The problem
Your task is to copy every line of this material exactly.
★ ★ ★ ★
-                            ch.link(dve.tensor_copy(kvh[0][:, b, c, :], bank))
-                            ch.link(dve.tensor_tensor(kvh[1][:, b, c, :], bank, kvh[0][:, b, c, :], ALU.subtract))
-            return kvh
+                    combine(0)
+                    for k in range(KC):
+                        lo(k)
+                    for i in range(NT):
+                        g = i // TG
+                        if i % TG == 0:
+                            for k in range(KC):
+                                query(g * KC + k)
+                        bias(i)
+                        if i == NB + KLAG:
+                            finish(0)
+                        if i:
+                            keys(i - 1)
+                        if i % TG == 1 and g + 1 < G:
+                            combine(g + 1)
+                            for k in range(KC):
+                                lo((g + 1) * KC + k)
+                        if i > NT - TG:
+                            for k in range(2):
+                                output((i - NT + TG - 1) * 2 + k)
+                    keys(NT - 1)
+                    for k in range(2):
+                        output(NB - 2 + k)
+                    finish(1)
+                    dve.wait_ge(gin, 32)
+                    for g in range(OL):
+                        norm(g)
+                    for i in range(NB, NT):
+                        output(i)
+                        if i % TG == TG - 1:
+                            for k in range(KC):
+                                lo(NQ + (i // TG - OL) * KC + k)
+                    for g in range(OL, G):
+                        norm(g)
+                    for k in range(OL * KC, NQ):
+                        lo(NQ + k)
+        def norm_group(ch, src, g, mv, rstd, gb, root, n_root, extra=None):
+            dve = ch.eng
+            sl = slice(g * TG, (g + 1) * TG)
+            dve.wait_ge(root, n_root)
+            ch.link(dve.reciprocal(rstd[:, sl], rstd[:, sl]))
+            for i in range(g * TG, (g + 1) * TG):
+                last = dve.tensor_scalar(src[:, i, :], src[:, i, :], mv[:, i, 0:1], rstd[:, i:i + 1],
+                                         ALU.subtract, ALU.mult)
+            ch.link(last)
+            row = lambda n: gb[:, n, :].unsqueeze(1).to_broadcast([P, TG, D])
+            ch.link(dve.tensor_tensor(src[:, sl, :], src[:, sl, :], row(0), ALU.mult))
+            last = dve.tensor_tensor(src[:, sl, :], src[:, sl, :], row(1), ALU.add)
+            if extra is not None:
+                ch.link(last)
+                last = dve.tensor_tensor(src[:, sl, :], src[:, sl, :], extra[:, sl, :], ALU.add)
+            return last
★ ★ ★ ★
Problem solution
-                            ch.link(dve.tensor_copy(kvh[0][:, b, c, :], bank))
-                            ch.link(dve.tensor_tensor(kvh[1][:, b, c, :], bank, kvh[0][:, b, c, :], ALU.subtract))
-            return kvh
+                    combine(0)
+                    for k in range(KC):
+                        lo(k)
+                    for i in range(NT):
+                        g = i // TG
+                        if i % TG == 0:
+                            for k in range(KC):
+                                query(g * KC + k)
+                        bias(i)
+                        if i == NB + KLAG:
+                            finish(0)
+                        if i:
+                            keys(i - 1)
+                        if i % TG == 1 and g + 1 < G:
+                            combine(g + 1)
+                            for k in range(KC):
+                                lo((g + 1) * KC + k)
+                        if i > NT - TG:
+                            for k in range(2):
+                                output((i - NT + TG - 1) * 2 + k)
+                    keys(NT - 1)
+                    for k in range(2):
+                        output(NB - 2 + k)
+                    finish(1)
+                    dve.wait_ge(gin, 32)
+                    for g in range(OL):
+                        norm(g)
+                    for i in range(NB, NT):
+                        output(i)
+                        if i % TG == TG - 1:
+                            for k in range(KC):
+                                lo(NQ + (i // TG - OL) * KC + k)
+                    for g in range(OL, G):
+                        norm(g)
+                    for k in range(OL * KC, NQ):
+                        lo(NQ + k)
+        def norm_group(ch, src, g, mv, rstd, gb, root, n_root, extra=None):
+            dve = ch.eng
+            sl = slice(g * TG, (g + 1) * TG)
+            dve.wait_ge(root, n_root)
+            ch.link(dve.reciprocal(rstd[:, sl], rstd[:, sl]))
+            for i in range(g * TG, (g + 1) * TG):
+                last = dve.tensor_scalar(src[:, i, :], src[:, i, :], mv[:, i, 0:1], rstd[:, i:i + 1],
+                                         ALU.subtract, ALU.mult)
+            ch.link(last)
+            row = lambda n: gb[:, n, :].unsqueeze(1).to_broadcast([P, TG, D])
+            ch.link(dve.tensor_tensor(src[:, sl, :], src[:, sl, :], row(0), ALU.mult))
+            last = dve.tensor_tensor(src[:, sl, :], src[:, sl, :], row(1), ALU.add)
+            if extra is not None:
+                ch.link(last)
+                last = dve.tensor_tensor(src[:, sl, :], src[:, sl, :], extra[:, sl, :], ALU.add)
+            return last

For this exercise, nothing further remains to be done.